Find every line below that contains the word "seed" and copy it out.

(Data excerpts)
**********
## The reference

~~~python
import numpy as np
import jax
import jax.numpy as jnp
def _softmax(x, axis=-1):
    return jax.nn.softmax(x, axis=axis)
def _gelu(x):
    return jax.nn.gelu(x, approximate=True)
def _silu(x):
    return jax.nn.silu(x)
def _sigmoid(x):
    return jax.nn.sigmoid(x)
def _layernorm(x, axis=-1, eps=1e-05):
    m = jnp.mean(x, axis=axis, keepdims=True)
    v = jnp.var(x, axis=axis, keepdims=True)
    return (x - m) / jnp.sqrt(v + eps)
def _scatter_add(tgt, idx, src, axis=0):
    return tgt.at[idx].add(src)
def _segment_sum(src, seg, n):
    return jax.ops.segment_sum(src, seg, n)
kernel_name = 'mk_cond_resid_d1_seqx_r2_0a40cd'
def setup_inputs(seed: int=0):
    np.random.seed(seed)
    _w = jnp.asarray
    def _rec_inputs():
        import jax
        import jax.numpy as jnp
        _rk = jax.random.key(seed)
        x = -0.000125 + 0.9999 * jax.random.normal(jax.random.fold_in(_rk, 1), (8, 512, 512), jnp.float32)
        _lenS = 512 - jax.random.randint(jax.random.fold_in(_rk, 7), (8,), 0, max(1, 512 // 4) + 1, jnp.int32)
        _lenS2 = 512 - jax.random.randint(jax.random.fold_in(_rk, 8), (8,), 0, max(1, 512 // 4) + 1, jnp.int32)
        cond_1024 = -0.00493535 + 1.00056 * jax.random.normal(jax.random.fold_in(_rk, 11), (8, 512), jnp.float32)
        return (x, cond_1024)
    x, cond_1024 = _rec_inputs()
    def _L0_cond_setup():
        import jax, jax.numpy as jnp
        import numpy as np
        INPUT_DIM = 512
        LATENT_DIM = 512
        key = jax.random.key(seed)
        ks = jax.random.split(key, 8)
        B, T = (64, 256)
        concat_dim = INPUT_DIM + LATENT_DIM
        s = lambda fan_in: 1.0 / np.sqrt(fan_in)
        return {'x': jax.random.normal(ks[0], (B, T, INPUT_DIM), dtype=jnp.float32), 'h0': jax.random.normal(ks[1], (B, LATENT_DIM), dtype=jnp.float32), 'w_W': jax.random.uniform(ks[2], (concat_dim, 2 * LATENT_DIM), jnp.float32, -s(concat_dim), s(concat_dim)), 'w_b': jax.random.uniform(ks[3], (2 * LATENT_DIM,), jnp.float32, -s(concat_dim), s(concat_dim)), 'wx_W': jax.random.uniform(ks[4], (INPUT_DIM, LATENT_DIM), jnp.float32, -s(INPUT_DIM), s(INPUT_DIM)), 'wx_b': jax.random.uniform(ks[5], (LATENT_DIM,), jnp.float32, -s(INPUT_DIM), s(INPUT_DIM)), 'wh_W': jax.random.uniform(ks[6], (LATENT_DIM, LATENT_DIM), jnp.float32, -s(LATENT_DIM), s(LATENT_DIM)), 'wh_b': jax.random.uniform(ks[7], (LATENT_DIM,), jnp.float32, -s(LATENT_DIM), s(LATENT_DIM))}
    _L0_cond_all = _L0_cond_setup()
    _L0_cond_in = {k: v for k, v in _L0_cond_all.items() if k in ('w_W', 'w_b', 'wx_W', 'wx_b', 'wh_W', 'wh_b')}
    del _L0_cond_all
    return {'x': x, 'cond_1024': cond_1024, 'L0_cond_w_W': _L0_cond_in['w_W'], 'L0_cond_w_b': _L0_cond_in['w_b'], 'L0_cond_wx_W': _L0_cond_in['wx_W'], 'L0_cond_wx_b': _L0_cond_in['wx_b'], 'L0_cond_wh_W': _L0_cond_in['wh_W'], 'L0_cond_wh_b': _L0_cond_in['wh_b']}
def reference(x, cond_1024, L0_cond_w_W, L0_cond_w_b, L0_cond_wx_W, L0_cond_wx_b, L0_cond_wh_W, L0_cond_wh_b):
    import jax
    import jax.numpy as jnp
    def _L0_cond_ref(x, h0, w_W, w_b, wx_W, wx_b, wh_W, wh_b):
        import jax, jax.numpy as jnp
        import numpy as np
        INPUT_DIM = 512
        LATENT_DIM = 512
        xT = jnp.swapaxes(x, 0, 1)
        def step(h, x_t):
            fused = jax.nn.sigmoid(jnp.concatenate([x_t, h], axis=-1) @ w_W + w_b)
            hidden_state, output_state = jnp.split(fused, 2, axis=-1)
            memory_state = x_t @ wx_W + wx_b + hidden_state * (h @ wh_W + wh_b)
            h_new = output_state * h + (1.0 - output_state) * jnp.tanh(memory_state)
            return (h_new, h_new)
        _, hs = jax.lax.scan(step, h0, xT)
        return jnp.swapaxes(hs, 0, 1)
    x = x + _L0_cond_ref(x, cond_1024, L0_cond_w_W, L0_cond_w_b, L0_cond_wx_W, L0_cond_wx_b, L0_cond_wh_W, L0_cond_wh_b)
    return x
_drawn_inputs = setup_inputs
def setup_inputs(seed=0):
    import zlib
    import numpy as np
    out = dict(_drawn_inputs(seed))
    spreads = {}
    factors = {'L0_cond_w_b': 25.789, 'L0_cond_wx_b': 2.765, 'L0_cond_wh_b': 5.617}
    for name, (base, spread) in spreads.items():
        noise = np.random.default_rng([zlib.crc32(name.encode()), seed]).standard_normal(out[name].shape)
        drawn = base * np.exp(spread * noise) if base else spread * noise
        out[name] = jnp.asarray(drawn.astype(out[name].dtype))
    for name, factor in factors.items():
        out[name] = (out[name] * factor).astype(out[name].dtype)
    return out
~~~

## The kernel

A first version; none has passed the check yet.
**********
● **TASK RESULT**
def setup_inputs(seed: int=0):
    np.random.seed(seed)
        _rk = jax.random.key(seed)
        key = jax.random.key(seed)
def setup_inputs(seed=0):
    out = dict(_drawn_inputs(seed))
        noise = np.random.default_rng([zlib.crc32(name.encode()), seed]).standard_normal(out[name].shape)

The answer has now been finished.